His circumstances, however, were not. Jamal Murray missed the end of the 2020-21 season and the entire 2021-22 season due to a torn ACL. Michael Porter Jr. missed most of the 2021-22 season due to a back injury. If we treat Antetokounmpo's measure of the league's best player as the one who is holding the trophy when the games stop, Jokic didn't really have a chance at that distinction because the players who were supposed to help him get there were injured. If Jokic's team were healthy, it is entirely possible that he would be a three-time defending champion right now.

It is also quite possible that Antetokounmpo would be hoisting his third trophy right now if not for Middleton's injury a season ago and his own in the first round against the Miami Heat this spring. It certainly seemed as though he was heading for multiple rings when he scored 50 points to close out the Phoenix Suns in 2021. At that point, Antetokounmpo's "best in the world" case appeared as ironclad as Jokic's does today.

And yet, both have had playoff disappointments independent of circumstance. Jokic was never going to beat the Suns in 2021 or the Warriors in 2022, for example, but the degree to which they tortured him in pick-and-roll still created reasonable doubt about how he'd hold up across four rounds. Antetokounmpo's fourth-quarter offense likely cost him the Miami series this year and the 2019 Eastern Conference Finals against the Raptors.
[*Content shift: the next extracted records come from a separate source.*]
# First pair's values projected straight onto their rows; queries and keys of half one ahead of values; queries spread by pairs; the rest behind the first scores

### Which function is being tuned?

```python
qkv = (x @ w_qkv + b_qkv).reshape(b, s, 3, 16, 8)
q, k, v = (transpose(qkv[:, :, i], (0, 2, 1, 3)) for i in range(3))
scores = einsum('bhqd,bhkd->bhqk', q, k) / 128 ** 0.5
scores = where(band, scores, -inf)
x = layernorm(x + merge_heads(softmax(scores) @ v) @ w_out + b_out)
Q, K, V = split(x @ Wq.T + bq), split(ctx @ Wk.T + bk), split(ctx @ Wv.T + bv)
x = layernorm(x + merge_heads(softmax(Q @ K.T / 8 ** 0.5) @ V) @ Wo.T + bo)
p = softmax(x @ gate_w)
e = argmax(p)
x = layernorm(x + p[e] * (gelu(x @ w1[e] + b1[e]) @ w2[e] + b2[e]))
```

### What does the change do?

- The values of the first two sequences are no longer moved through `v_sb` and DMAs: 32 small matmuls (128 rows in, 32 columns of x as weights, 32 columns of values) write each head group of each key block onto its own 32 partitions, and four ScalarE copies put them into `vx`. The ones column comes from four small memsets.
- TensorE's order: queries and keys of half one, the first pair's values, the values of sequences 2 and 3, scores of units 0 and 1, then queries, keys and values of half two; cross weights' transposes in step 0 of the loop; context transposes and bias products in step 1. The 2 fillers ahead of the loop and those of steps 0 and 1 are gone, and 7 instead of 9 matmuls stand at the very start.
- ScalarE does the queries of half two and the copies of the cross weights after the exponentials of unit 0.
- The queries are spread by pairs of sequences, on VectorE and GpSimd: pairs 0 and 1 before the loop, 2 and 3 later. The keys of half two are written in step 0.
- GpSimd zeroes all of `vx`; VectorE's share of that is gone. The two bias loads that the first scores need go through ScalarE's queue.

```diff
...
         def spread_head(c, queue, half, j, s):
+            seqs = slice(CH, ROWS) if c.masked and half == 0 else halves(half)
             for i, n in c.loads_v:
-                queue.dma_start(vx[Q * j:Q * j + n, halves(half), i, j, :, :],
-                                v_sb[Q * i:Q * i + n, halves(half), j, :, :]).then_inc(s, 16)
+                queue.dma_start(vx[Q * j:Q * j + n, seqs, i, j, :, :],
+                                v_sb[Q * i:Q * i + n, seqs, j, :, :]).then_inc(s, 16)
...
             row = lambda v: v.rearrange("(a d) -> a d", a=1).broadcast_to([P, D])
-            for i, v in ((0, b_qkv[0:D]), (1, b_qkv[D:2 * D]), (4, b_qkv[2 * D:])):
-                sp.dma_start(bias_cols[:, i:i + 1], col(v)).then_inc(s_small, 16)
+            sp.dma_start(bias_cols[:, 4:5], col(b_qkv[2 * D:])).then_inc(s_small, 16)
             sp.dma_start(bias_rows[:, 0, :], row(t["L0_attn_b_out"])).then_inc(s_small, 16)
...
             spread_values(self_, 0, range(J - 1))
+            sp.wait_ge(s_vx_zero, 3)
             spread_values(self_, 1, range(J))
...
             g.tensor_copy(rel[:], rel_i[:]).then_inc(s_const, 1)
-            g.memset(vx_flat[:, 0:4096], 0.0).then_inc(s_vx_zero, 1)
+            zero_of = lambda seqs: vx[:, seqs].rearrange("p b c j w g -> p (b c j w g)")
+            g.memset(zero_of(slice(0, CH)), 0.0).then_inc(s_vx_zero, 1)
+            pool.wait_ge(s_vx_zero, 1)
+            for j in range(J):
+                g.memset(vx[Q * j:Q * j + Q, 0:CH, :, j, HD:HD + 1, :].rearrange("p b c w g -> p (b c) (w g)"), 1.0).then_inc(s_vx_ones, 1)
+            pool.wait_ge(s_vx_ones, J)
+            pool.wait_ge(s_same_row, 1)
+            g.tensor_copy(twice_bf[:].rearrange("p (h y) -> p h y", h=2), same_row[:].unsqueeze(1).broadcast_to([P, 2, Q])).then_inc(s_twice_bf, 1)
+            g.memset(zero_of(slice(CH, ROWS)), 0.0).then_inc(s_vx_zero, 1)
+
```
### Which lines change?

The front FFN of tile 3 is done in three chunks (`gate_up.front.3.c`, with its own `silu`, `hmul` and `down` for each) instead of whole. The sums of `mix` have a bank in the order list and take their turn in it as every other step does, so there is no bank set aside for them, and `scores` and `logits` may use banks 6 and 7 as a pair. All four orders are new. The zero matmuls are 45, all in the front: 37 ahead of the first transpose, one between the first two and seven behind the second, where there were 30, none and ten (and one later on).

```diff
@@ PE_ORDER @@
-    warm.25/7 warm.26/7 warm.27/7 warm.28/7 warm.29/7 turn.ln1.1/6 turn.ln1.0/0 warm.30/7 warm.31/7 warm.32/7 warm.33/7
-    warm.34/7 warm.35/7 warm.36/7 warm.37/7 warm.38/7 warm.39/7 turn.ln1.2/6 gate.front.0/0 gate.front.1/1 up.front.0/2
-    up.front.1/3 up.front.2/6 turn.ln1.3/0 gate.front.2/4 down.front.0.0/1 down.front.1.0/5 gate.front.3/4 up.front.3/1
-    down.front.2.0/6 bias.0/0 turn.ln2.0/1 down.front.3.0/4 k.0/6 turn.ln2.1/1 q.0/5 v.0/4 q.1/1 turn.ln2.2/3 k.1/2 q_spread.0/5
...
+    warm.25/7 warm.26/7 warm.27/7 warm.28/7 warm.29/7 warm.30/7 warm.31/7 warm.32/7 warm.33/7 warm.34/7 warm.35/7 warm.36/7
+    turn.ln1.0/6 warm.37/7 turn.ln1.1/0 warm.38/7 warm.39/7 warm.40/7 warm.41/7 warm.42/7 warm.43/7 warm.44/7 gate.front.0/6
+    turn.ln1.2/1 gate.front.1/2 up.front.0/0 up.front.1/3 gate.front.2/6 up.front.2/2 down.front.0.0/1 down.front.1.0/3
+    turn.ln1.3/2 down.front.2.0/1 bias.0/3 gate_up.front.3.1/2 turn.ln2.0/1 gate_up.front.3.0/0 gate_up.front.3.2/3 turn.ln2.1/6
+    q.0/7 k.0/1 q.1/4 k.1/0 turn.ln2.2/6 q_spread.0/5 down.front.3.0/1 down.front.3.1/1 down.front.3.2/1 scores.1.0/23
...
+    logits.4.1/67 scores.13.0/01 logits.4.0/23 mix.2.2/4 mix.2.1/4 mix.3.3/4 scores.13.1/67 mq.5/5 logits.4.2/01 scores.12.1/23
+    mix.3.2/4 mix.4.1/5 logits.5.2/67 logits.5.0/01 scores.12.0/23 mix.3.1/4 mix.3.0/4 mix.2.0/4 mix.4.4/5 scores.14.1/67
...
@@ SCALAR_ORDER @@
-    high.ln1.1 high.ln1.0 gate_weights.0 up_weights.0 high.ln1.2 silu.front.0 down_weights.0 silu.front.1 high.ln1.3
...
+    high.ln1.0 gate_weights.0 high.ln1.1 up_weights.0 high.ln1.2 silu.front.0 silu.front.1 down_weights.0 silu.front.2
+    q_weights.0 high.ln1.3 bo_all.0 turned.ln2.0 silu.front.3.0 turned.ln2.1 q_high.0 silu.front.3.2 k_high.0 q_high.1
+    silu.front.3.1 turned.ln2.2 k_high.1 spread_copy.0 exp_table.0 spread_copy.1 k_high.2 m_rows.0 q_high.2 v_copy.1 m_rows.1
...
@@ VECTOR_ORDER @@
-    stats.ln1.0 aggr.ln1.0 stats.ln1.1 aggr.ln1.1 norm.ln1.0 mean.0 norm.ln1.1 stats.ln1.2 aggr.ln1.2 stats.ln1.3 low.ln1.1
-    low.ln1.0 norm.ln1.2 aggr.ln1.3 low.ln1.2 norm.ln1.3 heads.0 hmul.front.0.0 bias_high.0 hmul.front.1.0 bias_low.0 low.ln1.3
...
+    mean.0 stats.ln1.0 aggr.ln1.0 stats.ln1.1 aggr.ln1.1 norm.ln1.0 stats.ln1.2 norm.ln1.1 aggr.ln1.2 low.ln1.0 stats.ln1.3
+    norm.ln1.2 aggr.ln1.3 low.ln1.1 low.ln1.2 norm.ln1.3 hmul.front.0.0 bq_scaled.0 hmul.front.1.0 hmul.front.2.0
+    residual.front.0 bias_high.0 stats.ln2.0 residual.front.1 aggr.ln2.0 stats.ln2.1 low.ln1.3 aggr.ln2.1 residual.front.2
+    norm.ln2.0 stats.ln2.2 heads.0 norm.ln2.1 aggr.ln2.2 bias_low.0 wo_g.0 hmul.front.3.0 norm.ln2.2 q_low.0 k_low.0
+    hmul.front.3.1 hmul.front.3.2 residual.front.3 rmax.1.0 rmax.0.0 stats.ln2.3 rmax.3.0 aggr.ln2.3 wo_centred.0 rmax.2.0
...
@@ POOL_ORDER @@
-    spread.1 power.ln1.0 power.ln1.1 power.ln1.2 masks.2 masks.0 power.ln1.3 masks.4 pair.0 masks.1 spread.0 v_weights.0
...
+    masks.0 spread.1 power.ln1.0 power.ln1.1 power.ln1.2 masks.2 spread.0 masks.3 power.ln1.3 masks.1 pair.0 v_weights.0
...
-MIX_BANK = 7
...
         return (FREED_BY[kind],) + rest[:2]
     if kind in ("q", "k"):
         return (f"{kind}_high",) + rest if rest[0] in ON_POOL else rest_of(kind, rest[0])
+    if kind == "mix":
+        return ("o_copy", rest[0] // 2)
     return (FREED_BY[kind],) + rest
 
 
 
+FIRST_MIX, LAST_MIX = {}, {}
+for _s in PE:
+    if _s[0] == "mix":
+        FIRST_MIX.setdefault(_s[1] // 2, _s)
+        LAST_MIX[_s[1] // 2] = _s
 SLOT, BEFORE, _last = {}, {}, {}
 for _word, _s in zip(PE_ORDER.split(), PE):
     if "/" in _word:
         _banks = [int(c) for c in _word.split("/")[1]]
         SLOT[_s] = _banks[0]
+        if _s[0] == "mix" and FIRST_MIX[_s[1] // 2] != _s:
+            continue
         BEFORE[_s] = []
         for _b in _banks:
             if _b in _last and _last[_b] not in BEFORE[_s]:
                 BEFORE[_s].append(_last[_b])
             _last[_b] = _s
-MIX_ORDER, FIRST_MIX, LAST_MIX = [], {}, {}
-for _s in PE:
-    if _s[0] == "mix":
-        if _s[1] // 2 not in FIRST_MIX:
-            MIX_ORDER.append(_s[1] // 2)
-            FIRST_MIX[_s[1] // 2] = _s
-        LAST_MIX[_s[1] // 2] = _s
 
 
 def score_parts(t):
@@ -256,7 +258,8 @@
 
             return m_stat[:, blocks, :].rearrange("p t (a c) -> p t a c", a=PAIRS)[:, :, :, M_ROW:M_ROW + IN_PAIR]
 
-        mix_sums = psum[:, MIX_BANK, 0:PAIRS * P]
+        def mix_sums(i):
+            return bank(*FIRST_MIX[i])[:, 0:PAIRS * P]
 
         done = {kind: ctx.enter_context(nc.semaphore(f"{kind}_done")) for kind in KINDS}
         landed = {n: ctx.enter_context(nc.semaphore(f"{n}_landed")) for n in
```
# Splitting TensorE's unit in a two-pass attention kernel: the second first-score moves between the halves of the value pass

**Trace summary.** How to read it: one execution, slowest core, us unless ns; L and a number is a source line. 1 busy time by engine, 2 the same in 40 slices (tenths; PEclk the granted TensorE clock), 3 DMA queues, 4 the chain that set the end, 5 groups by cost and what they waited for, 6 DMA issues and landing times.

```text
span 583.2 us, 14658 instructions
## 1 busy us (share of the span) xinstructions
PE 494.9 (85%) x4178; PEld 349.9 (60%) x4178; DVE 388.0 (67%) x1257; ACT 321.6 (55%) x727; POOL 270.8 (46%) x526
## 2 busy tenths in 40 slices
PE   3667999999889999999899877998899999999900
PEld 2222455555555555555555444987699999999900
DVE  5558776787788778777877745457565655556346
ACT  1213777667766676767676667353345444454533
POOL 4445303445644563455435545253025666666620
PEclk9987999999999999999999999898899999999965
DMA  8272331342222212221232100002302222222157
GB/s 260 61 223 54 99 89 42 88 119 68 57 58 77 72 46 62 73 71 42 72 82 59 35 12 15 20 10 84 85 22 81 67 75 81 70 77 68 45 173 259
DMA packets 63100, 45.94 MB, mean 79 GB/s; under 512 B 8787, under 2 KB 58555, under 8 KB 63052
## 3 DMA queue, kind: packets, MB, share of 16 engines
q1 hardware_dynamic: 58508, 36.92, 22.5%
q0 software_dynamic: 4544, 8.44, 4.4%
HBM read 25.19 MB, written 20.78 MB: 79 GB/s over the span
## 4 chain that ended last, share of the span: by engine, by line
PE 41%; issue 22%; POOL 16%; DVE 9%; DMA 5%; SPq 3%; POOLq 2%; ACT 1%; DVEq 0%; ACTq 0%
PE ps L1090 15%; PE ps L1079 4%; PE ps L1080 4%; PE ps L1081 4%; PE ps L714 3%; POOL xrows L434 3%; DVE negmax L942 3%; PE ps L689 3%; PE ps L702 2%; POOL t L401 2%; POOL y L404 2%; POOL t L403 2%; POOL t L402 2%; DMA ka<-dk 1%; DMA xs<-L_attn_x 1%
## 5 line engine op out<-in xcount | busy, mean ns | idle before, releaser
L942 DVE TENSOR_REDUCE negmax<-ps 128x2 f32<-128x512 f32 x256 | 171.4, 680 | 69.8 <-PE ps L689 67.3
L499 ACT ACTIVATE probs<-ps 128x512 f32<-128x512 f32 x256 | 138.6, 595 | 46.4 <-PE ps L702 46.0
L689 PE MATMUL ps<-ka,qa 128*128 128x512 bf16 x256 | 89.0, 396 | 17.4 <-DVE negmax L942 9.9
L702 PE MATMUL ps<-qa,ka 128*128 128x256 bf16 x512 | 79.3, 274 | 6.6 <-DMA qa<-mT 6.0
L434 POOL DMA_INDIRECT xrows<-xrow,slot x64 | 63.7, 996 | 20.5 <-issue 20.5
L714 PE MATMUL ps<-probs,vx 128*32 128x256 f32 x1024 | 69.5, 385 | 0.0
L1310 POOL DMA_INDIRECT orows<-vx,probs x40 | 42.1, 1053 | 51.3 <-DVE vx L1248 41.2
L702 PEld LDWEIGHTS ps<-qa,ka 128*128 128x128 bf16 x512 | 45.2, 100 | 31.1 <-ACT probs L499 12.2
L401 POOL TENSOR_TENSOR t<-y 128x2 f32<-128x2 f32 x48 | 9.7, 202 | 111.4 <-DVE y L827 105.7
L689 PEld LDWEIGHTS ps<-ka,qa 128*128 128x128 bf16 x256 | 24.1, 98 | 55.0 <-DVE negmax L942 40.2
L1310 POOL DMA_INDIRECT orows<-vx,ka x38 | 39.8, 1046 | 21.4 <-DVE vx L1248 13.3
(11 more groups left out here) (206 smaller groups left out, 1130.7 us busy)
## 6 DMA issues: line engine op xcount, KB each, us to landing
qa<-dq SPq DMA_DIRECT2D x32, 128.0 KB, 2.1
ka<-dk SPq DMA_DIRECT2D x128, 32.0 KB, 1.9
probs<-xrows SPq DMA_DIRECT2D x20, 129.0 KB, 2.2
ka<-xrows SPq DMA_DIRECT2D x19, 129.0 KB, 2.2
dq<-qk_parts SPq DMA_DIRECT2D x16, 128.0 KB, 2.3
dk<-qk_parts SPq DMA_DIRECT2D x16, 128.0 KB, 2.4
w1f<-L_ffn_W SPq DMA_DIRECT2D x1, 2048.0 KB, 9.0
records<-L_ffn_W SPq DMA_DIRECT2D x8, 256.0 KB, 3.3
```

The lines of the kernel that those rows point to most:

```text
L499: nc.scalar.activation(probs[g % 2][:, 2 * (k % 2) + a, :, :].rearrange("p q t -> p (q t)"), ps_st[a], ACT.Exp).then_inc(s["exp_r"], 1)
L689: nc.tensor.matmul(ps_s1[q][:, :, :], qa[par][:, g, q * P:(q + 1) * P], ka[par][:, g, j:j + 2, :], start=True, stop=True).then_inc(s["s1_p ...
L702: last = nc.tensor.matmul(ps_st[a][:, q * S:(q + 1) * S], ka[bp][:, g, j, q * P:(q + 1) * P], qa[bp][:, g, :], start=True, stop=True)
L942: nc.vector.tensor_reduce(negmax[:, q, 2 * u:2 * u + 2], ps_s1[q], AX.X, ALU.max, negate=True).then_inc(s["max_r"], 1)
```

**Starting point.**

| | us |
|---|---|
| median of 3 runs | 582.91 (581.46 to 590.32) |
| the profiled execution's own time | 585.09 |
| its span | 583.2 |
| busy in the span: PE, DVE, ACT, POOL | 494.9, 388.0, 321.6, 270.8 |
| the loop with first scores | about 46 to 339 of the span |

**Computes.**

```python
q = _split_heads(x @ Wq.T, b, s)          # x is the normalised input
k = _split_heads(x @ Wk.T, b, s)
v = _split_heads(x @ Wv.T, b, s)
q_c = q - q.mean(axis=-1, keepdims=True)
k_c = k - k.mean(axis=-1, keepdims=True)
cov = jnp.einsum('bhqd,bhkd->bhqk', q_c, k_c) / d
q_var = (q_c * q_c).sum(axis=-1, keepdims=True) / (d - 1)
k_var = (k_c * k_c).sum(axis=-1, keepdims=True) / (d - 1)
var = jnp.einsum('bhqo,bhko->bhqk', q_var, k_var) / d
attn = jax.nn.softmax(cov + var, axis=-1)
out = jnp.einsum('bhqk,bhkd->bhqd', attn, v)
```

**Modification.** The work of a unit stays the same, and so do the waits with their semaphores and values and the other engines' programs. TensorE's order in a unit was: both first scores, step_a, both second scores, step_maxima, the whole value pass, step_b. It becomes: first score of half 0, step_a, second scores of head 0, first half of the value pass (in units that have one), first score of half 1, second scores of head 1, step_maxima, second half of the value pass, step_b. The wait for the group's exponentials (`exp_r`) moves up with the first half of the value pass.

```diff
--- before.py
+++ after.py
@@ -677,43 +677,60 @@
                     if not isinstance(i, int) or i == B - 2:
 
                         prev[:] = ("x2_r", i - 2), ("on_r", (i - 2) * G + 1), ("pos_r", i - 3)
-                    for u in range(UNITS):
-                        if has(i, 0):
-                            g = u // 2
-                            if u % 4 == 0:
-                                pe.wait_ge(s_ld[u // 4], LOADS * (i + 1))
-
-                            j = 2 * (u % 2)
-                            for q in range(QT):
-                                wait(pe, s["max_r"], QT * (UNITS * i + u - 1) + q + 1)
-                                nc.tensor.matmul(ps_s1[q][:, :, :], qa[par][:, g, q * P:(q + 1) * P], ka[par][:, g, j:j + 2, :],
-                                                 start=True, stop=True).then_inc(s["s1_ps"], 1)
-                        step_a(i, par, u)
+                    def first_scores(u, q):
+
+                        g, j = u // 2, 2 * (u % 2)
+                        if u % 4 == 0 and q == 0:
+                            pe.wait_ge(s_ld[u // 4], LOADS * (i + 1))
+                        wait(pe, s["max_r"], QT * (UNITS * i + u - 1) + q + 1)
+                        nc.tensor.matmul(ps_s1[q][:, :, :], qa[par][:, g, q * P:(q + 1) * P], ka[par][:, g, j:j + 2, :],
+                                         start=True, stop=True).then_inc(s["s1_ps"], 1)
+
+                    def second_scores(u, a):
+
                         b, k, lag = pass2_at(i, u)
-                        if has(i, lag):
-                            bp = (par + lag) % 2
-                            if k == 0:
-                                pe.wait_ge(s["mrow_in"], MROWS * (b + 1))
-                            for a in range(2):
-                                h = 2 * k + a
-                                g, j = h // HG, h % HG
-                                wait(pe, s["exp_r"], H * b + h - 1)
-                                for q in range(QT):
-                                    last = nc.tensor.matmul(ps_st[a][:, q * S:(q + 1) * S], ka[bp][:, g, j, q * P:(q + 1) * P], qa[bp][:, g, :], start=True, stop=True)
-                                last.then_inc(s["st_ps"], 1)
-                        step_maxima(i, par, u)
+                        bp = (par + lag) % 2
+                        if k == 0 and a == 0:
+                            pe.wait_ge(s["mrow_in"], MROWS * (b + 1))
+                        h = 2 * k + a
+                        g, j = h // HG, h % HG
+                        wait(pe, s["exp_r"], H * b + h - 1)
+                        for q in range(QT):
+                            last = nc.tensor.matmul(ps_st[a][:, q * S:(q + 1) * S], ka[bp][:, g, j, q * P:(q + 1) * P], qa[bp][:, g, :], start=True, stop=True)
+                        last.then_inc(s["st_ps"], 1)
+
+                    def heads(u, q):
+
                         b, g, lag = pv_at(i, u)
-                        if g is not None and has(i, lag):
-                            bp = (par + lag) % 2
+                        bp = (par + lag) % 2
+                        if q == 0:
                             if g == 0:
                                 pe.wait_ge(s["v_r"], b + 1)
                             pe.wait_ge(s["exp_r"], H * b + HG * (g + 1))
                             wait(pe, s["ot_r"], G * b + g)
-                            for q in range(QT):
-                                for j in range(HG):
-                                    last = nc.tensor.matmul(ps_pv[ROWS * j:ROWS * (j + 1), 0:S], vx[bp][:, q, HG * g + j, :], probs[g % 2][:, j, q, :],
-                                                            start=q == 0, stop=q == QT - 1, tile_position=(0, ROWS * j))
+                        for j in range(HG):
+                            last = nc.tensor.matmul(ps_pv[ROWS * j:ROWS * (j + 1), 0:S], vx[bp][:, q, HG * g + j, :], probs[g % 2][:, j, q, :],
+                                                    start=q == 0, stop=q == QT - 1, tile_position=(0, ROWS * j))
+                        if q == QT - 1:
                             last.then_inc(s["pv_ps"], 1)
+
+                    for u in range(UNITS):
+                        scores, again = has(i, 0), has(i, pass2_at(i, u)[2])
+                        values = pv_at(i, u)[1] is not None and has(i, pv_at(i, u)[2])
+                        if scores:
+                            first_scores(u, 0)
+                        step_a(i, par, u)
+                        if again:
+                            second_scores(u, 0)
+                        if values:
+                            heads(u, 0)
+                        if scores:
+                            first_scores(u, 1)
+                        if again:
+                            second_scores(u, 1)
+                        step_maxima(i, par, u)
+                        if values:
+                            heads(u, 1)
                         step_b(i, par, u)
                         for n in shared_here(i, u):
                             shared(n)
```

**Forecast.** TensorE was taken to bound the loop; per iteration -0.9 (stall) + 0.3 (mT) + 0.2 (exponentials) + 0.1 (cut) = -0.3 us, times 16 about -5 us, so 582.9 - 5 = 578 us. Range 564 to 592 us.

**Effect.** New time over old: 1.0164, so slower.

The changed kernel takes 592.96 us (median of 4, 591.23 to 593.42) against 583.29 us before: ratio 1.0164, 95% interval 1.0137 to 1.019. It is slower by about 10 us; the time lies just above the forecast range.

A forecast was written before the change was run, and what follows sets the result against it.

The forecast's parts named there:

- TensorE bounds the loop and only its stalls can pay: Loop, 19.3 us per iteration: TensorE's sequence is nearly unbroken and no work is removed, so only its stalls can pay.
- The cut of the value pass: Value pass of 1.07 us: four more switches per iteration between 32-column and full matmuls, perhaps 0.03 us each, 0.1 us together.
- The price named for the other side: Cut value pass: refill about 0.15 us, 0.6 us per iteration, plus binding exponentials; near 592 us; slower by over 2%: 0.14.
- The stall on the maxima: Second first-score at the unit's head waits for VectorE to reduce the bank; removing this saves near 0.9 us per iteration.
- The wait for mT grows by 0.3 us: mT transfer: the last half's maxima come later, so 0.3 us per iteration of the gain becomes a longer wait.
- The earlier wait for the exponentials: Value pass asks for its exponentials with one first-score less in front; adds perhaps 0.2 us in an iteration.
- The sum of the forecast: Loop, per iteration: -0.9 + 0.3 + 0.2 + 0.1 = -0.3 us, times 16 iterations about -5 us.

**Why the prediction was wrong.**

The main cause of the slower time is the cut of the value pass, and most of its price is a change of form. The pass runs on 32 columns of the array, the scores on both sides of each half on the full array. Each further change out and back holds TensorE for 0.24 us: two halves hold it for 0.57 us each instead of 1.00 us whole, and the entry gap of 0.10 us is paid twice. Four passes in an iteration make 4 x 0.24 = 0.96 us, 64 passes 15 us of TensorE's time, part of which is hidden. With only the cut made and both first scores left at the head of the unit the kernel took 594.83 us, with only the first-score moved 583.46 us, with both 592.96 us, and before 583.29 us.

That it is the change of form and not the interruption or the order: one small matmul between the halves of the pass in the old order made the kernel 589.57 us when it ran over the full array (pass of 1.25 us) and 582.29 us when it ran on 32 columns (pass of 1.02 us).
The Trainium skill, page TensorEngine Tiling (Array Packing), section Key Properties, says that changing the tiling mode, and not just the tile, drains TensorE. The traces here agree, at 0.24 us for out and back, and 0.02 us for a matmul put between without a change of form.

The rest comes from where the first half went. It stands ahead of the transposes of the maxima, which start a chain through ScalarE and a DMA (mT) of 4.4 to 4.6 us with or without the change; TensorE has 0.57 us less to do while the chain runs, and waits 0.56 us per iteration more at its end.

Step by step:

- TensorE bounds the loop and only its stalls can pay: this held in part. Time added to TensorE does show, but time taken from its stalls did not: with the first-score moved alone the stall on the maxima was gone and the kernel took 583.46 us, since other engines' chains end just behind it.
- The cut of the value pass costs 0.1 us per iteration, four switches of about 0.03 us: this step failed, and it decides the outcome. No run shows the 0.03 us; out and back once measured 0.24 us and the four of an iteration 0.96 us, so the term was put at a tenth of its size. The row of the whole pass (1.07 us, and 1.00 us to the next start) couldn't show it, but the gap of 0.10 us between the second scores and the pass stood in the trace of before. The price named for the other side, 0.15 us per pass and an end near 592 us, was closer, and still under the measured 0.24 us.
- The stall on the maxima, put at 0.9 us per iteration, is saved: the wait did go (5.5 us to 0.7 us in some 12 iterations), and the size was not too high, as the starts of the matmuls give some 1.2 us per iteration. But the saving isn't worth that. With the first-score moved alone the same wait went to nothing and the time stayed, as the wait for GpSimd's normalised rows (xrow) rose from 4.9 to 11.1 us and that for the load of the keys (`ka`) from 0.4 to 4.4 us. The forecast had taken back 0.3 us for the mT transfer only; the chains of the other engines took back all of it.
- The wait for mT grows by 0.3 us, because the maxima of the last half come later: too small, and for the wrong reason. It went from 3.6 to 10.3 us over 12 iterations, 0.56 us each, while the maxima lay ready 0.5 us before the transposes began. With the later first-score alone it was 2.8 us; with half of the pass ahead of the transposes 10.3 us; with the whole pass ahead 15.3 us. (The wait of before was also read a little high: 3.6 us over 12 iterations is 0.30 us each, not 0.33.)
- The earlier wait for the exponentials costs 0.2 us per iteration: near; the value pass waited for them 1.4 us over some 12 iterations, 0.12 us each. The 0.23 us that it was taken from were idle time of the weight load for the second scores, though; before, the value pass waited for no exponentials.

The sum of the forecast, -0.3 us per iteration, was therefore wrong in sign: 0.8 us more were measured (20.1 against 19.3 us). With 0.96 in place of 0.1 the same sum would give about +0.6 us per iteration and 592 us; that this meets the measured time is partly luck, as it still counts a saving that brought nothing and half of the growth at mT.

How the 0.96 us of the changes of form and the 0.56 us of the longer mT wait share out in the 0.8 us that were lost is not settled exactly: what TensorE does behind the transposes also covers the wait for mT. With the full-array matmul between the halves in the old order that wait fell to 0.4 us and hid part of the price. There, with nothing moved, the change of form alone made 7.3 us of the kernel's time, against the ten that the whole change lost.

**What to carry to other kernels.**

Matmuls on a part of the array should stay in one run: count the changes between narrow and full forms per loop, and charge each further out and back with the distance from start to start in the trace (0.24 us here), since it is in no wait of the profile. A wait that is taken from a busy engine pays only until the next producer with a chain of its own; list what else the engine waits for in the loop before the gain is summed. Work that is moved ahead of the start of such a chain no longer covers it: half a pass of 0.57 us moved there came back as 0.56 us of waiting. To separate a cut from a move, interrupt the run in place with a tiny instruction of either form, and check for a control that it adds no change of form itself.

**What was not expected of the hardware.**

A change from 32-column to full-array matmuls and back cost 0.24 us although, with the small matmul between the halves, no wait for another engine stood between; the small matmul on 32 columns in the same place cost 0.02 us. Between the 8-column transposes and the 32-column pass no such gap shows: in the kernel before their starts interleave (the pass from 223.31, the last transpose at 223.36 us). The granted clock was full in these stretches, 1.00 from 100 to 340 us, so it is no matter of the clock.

It's what separates the best players in the NBA today from the best players of those less robust debates. James and Jordan didn't have weaknesses. There were things they didn't do at quite a world-class level, but at their peaks, there was nothing opponents could use to effectively game-plan against them. Make Michael Jordan shoot 3's? Cool, he's just going to hit six of them in the first half of a Finals game. Bait LeBron James into mid-range jumpers? He'll still put up 37 points in Game 7 of the Finals. This is the standard fans have grown accustomed to. It's not the future they should expect.

And there's something deeply compelling about that. It almost validates Antetokounmpo's theory. We now live in a world with no flawless players. There is no Jordan or James lording over the game from on high. Jokic and Luka Doncic are vulnerable defensively. Antetokounmpo isn't a late-game shot-creator. Kevin Durant can't stay healthy for six months. Joel Embiid can't stay healthy for six weeks. Curry is small. James himself is old. With no easy way of quantifying the impact of these weaknesses, recency bias almost makes sense as a ranking strategy. At least we know the reigning champion's flaws weren't significant enough to prevent him from becoming the champion in the first place.

But just as circumstances changed for Jokic and Antetokounmpo over the past few seasons, they'll continue to change for the two of them and everyone else moving forward. Perhaps Antetokounmpo's team is the healthy one next season, or maybe he'll get to settle things with Jokic on the court in the Finals. Maybe Jokic runs into a few more opponents with the sort of small, quick guards that are best-suited to attack him in pick-and-roll. The only such opponent Denver saw this postseason was Phoenix, whose depth was so compromised by the end of that series that Durant and Devin Booker were essentially the only reliable players left standing.

Or maybe Doncic eventually finds himself with a collection of teammates capable of challenging those two. Maybe the Lakers give James the ball-handling support he needs to properly pace himself before turning back the clock when it counts, or the Warriors find a way to balance their budget without sacrificing Curry's support structure. It won't be long before Victor Wembanyama crams his way into these discussions. Zion Williamson and Ja Morant have already poked their nose into the room, and if both can actually remain on the court, they'll have something to say about all of this as well. Jayson Tatum has come close several times already.

A year from now, one of those players is probably going to hoist the trophy, and whoever it is will probably receive a similar coronation. But with no James- or Jordan-like titan towering over the league, the reality is that we might cycle through several "best players in the league" in the near future. That crown is Jokic's today. Let's not pretend we have any clue whose it will be next.